### Stored items from a collection
<<<<
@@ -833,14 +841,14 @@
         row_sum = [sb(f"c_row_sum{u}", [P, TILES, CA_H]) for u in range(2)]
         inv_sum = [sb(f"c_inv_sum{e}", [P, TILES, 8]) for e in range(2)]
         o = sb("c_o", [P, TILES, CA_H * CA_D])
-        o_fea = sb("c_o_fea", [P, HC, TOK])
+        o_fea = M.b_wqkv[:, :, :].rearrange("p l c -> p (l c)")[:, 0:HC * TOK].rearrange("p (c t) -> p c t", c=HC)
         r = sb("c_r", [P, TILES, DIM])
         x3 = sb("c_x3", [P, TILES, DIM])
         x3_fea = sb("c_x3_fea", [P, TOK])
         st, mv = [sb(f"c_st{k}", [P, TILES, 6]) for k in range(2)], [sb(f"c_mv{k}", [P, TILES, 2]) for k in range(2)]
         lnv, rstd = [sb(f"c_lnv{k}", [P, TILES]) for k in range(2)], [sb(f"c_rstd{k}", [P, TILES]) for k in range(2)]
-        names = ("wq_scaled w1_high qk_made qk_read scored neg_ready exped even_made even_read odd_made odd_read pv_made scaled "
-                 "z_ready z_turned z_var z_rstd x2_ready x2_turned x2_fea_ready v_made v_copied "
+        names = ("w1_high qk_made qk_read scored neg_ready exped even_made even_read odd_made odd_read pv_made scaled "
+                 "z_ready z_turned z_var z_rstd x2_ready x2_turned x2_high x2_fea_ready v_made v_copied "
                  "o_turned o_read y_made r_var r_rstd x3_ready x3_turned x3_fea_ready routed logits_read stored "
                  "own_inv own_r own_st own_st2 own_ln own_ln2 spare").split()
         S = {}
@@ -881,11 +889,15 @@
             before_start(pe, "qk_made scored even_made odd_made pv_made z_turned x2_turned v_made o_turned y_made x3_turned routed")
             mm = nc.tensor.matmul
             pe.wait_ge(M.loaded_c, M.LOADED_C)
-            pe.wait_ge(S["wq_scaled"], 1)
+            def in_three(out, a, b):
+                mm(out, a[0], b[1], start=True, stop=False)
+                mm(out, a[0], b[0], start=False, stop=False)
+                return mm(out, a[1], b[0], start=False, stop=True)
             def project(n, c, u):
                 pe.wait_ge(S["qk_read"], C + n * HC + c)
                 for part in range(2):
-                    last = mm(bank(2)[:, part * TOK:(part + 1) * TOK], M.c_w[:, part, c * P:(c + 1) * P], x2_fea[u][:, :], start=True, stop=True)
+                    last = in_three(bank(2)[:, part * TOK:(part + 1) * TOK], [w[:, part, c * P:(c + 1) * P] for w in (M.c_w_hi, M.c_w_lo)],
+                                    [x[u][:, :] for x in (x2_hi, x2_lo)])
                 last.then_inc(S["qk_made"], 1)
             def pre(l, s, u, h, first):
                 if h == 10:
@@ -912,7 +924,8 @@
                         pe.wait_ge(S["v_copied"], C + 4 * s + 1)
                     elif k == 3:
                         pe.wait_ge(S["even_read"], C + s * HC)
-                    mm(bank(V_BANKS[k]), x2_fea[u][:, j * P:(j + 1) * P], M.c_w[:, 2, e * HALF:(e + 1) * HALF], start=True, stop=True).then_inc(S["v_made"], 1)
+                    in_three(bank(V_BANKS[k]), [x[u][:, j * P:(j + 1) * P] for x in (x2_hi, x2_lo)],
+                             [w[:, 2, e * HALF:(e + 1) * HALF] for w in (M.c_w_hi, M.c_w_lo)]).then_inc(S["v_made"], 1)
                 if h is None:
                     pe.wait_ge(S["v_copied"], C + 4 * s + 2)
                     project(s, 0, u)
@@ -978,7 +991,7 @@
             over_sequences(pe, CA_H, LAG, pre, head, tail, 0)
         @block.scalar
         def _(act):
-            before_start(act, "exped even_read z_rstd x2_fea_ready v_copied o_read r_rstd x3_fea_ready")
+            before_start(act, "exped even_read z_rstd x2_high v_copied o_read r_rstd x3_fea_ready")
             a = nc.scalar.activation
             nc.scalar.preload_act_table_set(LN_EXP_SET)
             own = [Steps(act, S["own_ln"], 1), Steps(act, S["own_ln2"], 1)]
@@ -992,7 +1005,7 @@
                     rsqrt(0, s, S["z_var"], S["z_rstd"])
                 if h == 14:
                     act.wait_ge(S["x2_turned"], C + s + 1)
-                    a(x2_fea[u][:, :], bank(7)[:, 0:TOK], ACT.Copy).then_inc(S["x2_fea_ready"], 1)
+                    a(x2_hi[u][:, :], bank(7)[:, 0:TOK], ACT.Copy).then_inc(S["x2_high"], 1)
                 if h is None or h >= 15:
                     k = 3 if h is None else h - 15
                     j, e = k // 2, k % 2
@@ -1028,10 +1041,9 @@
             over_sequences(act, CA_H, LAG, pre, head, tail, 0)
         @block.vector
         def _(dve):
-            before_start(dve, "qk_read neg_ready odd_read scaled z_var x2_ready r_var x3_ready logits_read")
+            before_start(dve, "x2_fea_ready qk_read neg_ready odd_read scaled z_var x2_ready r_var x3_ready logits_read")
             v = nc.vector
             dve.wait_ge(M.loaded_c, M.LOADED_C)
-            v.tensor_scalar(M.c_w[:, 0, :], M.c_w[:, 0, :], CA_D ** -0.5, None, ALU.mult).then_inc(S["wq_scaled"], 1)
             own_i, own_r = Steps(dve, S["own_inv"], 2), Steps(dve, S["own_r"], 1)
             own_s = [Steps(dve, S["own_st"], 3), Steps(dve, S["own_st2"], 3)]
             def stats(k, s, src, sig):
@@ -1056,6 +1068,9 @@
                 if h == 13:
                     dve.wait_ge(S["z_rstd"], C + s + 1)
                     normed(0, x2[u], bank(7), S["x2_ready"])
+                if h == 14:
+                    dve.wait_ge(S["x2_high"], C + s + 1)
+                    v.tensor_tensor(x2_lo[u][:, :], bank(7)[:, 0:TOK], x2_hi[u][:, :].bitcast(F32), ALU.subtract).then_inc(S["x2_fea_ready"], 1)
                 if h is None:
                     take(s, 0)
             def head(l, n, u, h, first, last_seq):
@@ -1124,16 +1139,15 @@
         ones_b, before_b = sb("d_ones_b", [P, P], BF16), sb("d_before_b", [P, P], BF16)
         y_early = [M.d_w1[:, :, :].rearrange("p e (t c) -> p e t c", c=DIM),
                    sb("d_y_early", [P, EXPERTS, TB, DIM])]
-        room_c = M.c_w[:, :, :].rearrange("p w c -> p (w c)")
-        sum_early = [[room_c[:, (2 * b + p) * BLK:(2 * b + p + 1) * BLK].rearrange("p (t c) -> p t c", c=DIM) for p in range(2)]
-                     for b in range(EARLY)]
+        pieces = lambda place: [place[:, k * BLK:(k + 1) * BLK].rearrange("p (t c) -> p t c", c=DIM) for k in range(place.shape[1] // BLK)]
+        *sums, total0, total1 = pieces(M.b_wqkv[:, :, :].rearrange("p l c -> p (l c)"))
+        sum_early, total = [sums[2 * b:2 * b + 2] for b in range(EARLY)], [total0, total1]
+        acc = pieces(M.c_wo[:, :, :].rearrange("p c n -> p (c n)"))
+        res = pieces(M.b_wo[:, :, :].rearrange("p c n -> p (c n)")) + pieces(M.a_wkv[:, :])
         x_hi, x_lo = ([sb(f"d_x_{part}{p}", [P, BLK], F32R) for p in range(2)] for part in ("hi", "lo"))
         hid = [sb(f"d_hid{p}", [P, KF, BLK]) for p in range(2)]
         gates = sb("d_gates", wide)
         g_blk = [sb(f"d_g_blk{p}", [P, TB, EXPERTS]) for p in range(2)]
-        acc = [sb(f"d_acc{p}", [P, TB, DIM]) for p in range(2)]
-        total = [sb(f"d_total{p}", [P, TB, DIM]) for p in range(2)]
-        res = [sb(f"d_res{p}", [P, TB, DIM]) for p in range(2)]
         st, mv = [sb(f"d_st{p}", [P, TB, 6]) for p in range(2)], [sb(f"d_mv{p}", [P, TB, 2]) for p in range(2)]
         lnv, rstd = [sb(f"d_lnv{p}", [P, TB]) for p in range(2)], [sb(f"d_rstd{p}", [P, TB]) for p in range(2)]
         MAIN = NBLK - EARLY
>>>>
### Activity
Scan the records above and show every line in which the word "pieces" occurs.

### Solution for this problem
+        pieces = lambda place: [place[:, k * BLK:(k + 1) * BLK].rearrange("p (t c) -> p t c", c=DIM) for k in range(place.shape[1] // BLK)]
+        *sums, total0, total1 = pieces(M.b_wqkv[:, :, :].rearrange("p l c -> p (l c)"))
+        acc = pieces(M.c_wo[:, :, :].rearrange("p c n -> p (c n)"))
+        res = pieces(M.b_wo[:, :, :].rearrange("p c n -> p (c n)")) + pieces(M.a_wkv[:, :])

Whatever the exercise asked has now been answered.